Fourier transform infrared spectroscopy (FTIR-8000, Shimadzu Corporation)
KBr method (Aldrich)
FIG.

From FIG. 3, in Example 5, the peak intensity at 1700 cm −1 due to the carbonyl group was lower than in Comparative Example 2 with the benzene ring at 1496 cm −1 as the internal reference. This indicates that the ratio of cyclized trimer is high.

The curable maleimide resin, curable resin composition and cured product thereof according to the present invention have a network structure including a linear structure or a cyclized trimer structure, and therefore have excellent dielectric properties and heat resistance for various maleimide resin systems. Therefore, it is a useful material for sealing materials for electric and electronic parts, circuit boards, carbon fiber composite materials, and the like.

Claims (6)

  A curable maleimide resin containing a linear structure or a maleimide cyclized trimer structure obtained by reacting a compound having at least one maleimide group in one molecule with an anionic polymerization initiator. The curable maleimide resin according to claim 1, comprising a linear structure represented by the following general formula (1).

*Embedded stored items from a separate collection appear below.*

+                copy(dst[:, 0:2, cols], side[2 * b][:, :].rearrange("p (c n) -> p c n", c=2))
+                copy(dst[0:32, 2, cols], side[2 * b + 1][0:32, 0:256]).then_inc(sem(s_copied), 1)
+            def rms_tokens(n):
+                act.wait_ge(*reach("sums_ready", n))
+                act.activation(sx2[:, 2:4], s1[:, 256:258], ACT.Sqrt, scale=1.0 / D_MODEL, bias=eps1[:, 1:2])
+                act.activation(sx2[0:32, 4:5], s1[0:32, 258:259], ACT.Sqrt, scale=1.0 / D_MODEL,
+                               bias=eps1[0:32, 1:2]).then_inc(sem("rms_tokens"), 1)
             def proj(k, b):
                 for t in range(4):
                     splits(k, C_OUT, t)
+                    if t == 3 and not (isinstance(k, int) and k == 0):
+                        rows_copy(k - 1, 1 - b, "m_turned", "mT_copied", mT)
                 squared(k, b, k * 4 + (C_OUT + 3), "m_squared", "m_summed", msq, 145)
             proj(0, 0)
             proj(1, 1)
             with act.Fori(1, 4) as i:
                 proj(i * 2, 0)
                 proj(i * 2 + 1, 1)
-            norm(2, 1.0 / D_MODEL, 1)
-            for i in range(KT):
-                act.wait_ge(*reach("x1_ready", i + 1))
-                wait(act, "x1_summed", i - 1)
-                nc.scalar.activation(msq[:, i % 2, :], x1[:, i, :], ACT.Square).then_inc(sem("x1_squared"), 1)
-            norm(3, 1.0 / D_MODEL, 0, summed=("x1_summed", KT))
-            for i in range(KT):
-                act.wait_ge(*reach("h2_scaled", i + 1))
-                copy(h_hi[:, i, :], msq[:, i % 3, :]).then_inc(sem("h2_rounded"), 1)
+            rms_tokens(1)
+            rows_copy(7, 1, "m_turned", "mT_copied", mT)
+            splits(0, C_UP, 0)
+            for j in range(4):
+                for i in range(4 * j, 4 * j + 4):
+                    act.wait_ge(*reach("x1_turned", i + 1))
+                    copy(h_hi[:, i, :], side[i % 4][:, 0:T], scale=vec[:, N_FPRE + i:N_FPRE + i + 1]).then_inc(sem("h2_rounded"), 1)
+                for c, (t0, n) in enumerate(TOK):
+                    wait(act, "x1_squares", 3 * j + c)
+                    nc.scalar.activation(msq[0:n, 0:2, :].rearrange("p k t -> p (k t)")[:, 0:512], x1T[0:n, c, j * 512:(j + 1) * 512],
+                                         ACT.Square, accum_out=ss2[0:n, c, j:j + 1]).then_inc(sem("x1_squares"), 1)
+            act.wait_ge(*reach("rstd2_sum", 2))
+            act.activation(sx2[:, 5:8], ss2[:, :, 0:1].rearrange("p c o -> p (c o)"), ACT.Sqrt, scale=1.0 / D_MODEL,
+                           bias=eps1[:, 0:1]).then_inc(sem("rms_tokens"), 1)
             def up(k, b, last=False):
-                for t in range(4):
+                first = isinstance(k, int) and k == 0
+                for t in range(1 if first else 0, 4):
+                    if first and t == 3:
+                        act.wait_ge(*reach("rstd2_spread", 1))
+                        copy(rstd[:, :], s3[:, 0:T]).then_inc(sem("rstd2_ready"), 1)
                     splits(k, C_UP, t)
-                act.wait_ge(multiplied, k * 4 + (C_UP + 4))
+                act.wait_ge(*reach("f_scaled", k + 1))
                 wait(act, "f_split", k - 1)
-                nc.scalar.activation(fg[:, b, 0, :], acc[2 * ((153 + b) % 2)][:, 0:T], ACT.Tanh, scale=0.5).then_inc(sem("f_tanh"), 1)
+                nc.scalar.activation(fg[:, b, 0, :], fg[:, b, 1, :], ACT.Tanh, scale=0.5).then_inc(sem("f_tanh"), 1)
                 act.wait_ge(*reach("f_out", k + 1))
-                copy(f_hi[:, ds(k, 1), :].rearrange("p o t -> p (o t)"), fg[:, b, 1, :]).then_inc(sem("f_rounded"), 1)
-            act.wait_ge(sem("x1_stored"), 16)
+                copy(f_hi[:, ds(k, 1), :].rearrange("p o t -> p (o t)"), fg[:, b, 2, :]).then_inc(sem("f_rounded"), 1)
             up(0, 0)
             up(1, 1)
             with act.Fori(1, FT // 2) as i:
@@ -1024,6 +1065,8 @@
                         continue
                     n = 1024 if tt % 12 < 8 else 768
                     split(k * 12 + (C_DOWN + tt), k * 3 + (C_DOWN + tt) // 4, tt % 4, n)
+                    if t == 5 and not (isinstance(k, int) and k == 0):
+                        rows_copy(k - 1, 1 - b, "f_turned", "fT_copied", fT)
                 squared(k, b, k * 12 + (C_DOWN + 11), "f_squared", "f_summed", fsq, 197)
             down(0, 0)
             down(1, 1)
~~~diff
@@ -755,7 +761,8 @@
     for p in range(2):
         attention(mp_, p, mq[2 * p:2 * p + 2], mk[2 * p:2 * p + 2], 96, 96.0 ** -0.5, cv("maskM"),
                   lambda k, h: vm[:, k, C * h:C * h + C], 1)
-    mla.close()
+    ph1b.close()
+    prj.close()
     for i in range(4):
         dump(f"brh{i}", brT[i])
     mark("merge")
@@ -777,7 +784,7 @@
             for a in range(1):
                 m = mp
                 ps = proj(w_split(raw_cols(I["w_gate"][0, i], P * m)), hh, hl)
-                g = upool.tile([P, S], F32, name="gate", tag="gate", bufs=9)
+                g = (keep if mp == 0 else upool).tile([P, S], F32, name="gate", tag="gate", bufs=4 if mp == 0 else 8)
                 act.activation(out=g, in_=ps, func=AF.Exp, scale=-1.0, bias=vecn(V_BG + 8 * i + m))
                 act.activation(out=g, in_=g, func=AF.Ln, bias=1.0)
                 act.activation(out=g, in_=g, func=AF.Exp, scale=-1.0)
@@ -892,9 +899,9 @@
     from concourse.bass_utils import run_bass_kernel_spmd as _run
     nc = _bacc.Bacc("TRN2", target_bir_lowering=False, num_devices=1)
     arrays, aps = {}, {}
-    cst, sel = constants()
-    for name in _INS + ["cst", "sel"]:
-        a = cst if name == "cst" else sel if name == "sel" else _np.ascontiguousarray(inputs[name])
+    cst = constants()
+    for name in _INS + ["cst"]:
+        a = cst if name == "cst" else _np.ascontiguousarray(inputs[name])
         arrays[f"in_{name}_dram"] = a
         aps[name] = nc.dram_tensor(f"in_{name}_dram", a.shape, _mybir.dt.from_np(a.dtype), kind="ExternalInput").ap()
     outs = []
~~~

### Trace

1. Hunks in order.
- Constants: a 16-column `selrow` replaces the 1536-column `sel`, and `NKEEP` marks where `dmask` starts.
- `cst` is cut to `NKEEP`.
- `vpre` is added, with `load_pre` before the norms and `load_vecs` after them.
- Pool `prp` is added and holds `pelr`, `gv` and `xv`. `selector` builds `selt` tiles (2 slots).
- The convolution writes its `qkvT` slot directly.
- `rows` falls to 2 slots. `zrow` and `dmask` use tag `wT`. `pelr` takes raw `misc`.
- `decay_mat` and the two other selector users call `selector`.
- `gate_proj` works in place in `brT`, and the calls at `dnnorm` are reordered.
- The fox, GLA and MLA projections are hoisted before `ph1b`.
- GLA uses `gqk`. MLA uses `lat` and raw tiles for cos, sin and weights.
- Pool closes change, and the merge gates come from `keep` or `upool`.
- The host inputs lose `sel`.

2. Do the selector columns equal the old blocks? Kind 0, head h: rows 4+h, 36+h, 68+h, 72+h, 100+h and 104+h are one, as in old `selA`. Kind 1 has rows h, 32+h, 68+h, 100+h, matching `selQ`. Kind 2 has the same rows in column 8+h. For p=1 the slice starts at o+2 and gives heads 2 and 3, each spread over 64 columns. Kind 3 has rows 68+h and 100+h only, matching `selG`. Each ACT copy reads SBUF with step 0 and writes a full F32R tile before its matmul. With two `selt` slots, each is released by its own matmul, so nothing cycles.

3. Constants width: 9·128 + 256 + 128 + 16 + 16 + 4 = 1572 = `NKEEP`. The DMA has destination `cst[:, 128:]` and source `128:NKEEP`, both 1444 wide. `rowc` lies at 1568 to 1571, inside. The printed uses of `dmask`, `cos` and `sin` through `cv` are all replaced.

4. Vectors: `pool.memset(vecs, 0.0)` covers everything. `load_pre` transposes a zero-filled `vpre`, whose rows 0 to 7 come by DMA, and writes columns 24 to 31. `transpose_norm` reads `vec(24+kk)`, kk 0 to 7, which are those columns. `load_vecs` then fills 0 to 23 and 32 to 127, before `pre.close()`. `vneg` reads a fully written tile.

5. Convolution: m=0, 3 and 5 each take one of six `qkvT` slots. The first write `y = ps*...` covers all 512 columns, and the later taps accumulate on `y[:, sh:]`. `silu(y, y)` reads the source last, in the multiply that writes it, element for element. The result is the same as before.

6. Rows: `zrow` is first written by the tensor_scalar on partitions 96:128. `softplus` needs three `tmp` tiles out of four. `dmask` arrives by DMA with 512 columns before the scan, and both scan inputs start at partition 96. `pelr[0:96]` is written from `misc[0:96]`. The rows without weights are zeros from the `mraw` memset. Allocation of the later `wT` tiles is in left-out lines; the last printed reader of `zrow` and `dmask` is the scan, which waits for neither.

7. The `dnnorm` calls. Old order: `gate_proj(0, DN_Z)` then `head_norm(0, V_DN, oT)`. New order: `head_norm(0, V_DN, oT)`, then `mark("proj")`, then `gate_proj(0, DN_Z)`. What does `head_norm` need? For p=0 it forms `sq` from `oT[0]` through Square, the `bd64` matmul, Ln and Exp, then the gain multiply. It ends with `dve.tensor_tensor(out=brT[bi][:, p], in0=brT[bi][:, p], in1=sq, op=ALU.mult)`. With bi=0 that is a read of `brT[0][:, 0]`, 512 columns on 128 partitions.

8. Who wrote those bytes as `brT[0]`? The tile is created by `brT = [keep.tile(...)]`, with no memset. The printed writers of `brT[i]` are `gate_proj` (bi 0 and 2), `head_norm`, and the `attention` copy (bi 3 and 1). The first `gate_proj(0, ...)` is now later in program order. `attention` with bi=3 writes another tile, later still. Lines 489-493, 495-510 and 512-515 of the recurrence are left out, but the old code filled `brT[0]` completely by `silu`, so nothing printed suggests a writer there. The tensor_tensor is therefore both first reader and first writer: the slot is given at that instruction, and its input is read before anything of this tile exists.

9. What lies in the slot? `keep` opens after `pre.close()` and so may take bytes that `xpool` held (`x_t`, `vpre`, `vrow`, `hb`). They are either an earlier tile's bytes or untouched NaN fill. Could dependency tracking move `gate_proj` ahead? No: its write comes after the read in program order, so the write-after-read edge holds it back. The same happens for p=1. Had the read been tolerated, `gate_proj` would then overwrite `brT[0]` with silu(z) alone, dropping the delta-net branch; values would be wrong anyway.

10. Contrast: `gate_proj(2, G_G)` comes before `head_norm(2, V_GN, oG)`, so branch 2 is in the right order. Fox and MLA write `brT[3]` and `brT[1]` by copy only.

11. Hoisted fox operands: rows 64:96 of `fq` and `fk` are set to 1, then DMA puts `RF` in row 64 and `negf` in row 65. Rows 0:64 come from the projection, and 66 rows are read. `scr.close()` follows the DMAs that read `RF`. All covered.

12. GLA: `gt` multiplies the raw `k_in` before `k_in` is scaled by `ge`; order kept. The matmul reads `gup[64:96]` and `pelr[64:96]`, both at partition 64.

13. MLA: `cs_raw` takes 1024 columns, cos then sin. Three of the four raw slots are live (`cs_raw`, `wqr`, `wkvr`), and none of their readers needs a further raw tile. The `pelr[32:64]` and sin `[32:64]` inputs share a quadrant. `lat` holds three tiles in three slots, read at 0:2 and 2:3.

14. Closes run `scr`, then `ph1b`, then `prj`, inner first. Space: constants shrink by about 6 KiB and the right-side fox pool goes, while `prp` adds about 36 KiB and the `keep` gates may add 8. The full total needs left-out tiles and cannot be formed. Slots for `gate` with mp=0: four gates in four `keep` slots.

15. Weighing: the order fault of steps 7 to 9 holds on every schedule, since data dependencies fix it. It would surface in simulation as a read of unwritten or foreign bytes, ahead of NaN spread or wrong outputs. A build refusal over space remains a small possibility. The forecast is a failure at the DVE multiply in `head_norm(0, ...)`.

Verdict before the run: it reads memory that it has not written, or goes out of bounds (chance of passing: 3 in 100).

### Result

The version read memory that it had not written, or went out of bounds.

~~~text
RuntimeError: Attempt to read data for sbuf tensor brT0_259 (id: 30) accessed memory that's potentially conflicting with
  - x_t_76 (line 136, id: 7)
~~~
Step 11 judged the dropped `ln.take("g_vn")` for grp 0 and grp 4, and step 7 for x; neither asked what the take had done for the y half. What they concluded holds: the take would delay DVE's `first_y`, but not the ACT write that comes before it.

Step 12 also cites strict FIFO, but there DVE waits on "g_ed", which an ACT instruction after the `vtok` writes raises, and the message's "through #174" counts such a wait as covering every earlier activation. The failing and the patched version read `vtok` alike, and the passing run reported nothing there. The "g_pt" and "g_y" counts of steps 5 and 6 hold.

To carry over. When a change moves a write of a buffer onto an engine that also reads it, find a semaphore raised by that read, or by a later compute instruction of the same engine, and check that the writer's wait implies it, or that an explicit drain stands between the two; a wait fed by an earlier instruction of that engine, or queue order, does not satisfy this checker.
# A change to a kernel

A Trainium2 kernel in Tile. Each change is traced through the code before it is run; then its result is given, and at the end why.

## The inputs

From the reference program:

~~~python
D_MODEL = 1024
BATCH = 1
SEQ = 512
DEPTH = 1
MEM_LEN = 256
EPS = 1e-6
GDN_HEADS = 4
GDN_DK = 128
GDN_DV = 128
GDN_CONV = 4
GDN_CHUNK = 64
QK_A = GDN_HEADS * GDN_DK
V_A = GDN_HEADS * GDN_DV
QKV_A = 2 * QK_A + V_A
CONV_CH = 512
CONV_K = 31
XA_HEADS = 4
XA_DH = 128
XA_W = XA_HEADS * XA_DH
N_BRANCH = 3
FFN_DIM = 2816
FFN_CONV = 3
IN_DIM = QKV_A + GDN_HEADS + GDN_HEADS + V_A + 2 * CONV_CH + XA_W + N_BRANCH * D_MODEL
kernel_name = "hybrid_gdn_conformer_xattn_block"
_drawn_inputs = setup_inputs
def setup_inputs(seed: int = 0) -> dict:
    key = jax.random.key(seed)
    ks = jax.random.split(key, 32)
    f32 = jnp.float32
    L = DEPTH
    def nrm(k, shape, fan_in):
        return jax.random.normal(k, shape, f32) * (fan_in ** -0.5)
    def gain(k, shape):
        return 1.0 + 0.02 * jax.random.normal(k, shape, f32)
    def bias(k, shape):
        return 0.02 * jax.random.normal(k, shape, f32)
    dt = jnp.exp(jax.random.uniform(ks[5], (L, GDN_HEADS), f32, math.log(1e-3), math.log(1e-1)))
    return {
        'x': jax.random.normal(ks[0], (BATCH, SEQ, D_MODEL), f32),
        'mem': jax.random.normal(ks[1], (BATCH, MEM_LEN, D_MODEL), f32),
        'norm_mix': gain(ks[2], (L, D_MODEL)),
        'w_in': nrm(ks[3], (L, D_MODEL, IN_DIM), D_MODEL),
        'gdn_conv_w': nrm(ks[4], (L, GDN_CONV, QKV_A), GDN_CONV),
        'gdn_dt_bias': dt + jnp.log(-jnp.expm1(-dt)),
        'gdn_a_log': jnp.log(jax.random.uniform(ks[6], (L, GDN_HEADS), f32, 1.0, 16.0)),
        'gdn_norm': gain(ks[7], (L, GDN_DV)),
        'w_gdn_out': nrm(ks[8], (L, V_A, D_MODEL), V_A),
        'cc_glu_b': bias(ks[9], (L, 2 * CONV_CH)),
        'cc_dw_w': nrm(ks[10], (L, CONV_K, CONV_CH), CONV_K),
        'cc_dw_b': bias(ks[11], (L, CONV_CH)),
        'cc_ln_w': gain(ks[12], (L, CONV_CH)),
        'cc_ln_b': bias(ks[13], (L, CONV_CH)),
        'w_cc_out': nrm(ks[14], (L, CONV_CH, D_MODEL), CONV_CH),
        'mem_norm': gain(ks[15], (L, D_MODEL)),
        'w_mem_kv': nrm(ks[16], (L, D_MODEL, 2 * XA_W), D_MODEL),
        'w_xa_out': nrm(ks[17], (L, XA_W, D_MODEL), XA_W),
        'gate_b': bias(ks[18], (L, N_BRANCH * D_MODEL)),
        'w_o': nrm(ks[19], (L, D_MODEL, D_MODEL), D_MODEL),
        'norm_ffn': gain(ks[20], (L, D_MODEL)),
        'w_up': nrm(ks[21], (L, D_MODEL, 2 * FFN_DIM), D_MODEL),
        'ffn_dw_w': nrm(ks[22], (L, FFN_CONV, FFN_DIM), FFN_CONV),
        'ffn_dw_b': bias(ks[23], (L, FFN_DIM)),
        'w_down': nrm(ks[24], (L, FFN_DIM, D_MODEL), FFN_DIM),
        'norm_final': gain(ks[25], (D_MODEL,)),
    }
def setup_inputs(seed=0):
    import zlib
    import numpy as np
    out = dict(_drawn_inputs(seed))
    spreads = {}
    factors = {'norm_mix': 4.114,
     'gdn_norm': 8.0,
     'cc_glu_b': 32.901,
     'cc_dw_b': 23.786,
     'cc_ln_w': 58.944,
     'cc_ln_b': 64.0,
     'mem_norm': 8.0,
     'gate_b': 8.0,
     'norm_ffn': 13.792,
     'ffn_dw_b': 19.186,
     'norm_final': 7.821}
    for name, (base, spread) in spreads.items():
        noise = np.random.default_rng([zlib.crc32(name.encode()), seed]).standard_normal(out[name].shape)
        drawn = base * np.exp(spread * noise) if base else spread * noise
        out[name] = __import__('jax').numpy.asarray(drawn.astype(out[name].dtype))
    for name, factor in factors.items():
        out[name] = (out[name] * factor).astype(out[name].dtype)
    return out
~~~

(In the formula, each R ₁ independently represents a substituent selected from the group consisting of an organic group containing a divalent aromatic ring and a divalent aliphatic residue. N represents an integer of 1 to 10; <Represents the average value of n ≦ 10.) The curable maleimide resin according to claim 1, comprising a maleimide cyclized trimer structure represented by the following general formula (2).

(Wherein R _{2 to} R ₄ each independently represents a substituent selected from the group consisting of an organic group containing a divalent aromatic ring and a divalent aliphatic residue.)   A curable resin composition comprising the curable maleimide resin according to any one of claims 1 to 3 as an essential component.   A cured product comprising the curable resin composition according to claim 4. Obtained by reacting compound (A) having at least one maleimide group in one molecule, epoxy compound (B) having at least one epoxy group in one molecule, and an anionic polymerization initiator (C). A process for producing a maleimide cyclized trimer structure.